Ursula K. Le Guin

Os Tumulos de Atuan

Para a cabeca ruiva de Telluride

PROLOGO

— Vem para casa, Tenar! Vem para casa!

No profundo vale, a luz do crepusculo, as macieiras estavam prestes a florir. Aqui e alem, por entre os ramos cobertos de sombra, uma flor abrira antes de tempo, rosada e branca, como uma estrela indistinta. Ao longo das aleas do pomar, sobre a erva nova, espessa e molhada, a garotinha corria pelo puro prazer da corrida. Tendo ouvido o chamado, nao regressou imediatamente, descrevendo um largo circulo antes de ficar de frente para a casa. A mae que a esperava na entrada da cabana, com a luz do fogo a brilhar por tras, olhava o vulto minusculo que corria e se movia para cima e para baixo, como uma particula de lanugem de cardo soprada por sobre a erva escurecida e sob as arvores.

Junto a uma esquina da cabana, raspando a terra que cobria uma enxada o pai disse:

— Porque deixas que o teu coracao se apegue a crianca? Vem para a levar para longe no proximo mes. Para sempre. Tanto valera enterra-la e acabar com tudo. De que serve agarrar-se a gente a alguem que estamos condenados a perder? Ela nao nos traz bem nenhum. Ainda se pagassem quando a levarem, sempre era alguma coisa. Mas nao vao fazer isso. Levam-na e acabou-se.
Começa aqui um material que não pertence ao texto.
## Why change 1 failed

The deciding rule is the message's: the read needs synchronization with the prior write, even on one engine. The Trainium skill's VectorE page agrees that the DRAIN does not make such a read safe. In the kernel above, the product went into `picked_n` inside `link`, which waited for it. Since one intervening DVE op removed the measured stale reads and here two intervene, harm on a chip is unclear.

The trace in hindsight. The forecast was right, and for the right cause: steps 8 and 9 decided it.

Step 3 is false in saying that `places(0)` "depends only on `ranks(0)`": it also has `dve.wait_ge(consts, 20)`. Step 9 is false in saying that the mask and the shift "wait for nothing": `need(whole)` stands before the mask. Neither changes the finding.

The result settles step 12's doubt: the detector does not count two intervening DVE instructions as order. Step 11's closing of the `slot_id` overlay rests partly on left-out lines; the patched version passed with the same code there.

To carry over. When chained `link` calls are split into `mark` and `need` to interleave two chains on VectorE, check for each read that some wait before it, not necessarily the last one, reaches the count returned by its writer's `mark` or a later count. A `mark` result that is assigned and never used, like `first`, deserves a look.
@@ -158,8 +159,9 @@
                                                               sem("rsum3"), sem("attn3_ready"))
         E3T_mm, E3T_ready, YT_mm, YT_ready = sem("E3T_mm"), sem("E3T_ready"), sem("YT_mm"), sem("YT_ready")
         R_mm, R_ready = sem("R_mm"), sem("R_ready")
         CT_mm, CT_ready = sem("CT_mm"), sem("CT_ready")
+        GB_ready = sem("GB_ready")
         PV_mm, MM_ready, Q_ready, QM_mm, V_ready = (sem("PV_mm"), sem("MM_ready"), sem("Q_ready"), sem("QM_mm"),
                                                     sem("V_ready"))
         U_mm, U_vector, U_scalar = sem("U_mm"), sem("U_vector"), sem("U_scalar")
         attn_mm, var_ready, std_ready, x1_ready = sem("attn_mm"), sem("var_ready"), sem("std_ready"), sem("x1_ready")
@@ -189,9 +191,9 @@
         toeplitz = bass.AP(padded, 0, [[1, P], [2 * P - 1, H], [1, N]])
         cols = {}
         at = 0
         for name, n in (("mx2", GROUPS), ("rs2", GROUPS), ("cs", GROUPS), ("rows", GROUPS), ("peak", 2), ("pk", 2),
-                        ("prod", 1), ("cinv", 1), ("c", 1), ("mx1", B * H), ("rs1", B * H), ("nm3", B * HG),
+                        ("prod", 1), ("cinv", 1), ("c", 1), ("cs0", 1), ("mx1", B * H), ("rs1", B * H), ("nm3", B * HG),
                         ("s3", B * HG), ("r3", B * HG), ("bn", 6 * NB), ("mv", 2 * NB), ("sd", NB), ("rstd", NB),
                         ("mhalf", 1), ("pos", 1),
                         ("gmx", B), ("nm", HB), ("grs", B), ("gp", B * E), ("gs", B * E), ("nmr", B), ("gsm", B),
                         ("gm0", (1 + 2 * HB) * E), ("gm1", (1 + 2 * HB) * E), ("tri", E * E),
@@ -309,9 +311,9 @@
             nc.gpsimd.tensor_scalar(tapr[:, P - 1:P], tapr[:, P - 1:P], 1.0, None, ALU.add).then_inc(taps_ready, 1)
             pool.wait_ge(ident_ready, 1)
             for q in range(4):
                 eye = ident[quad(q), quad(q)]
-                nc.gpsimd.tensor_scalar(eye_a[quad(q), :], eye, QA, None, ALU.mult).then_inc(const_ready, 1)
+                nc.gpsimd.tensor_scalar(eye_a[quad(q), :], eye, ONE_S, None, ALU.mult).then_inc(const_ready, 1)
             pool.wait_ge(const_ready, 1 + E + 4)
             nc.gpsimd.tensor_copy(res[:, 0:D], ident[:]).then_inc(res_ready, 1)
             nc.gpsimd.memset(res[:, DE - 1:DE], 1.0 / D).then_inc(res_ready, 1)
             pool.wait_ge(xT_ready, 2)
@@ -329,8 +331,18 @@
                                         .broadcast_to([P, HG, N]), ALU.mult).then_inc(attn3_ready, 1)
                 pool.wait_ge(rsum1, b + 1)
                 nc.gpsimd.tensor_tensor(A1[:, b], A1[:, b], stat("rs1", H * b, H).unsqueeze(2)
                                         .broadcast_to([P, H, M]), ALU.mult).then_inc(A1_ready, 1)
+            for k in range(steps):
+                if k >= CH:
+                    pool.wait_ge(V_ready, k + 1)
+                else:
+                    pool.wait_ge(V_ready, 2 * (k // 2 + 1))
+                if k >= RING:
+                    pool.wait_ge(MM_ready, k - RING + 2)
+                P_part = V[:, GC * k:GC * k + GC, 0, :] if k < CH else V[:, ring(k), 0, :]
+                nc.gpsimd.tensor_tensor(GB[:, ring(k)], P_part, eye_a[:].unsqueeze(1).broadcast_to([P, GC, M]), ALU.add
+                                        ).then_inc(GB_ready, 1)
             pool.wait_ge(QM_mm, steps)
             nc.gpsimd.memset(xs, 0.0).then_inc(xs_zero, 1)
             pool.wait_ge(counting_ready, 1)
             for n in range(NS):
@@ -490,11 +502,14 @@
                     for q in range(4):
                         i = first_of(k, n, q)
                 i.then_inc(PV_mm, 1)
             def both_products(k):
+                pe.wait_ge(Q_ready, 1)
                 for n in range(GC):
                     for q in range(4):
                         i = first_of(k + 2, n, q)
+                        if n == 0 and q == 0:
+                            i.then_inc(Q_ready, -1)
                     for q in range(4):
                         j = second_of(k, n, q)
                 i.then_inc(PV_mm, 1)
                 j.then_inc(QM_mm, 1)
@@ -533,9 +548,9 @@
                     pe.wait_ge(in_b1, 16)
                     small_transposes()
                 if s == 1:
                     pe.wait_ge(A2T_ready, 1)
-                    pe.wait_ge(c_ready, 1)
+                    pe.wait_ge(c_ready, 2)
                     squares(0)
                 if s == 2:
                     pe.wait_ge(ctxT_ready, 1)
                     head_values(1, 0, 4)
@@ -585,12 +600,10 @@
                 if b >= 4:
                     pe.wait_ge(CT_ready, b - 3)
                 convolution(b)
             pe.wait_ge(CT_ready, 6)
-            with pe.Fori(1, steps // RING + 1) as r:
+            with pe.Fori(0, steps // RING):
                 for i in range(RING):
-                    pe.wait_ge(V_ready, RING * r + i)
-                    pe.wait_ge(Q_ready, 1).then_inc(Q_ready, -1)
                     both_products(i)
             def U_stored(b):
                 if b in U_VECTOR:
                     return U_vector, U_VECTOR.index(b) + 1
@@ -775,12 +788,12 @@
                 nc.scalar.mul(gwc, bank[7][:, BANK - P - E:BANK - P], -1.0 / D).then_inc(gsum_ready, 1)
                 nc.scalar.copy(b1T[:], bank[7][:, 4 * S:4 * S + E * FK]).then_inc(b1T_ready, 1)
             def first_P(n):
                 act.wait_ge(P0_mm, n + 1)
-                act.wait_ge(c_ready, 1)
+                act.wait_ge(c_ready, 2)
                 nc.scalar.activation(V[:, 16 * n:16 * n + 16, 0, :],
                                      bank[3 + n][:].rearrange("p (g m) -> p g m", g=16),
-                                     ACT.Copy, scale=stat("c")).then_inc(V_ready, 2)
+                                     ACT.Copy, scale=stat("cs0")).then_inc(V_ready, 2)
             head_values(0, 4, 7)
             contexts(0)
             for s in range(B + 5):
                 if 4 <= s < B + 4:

A mae nao pronunciou uma palavra, observando a crianca que parara a olhar para cima, por entre as arvores. Acima dos montes que se erguiam para la dos pomares, a estrela da tarde brilhava com penetrante nitidez.

— Ela nao e nossa, nunca o foi desde que eles vieram e disseram que tinha de ser a Sacerdotisa, nos Tumulos. Porque e que nao ha de ver isso? — A voz do homem soava rouca de revolta e amargura. — Tens mais quatro filhos. Esses ficarao aqui, aquela nao. Portanto, nao lhe prendas o teu coracao. Deixa-a partir!

— Quando chegar a altura — respondeu a mulher —, eu deixo-a partir.

Inclinou-se para receber a crianca que vinha a correr com os seus pequenos pes, brancos e descalcos, pelo chao lamacento e ergueu-a nos bracos. Ao voltar-se para entrar na cabana, baixou a cabeca e beijou o cabelo da crianca, que era negro. Mas, a luz tremula, do lume da lareira, o dela era claro.

O homem deixou-se ficar ainda la fora, com os pes nus e frios no solo, o ceu claro da Primavera a escurecer por cima dele. No lusco-fusco, o seu rosto estava cheio de dor, uma dor baca, pesada, raivosa, que ele nunca teria palavras para traduzir. Por fim, encolheu os ombros e seguiu a mulher para dentro da sala iluminada pelo fogo, vibrante de vozes infantis.

1. A DEVORADA

Uma trompa trilou uma nota aguda e cessou. O silencio que se lhe seguiu foi quebrado apenas pelo som de muitos passos caminhando ao compasso de um tambor cujo rufar suave tinha o ritmo de um bater de coracao. Atraves das rachas no teto da Mansao do Trono, fendas entre colunas onde toda uma secao de alvenaria e telhas caira, entrava, obliqua e vacilante, a luz do dia. Passara uma hora desde o nascer do Sol. O ar estava parado e frio. Folhas mortas de ervas daninhas que tinham aberto caminho por entre os ladrilhos de marmore do pavimento, contornadas pela geada, estalavam ao prenderem-se nas longas tunicas negras das sacerdotisas.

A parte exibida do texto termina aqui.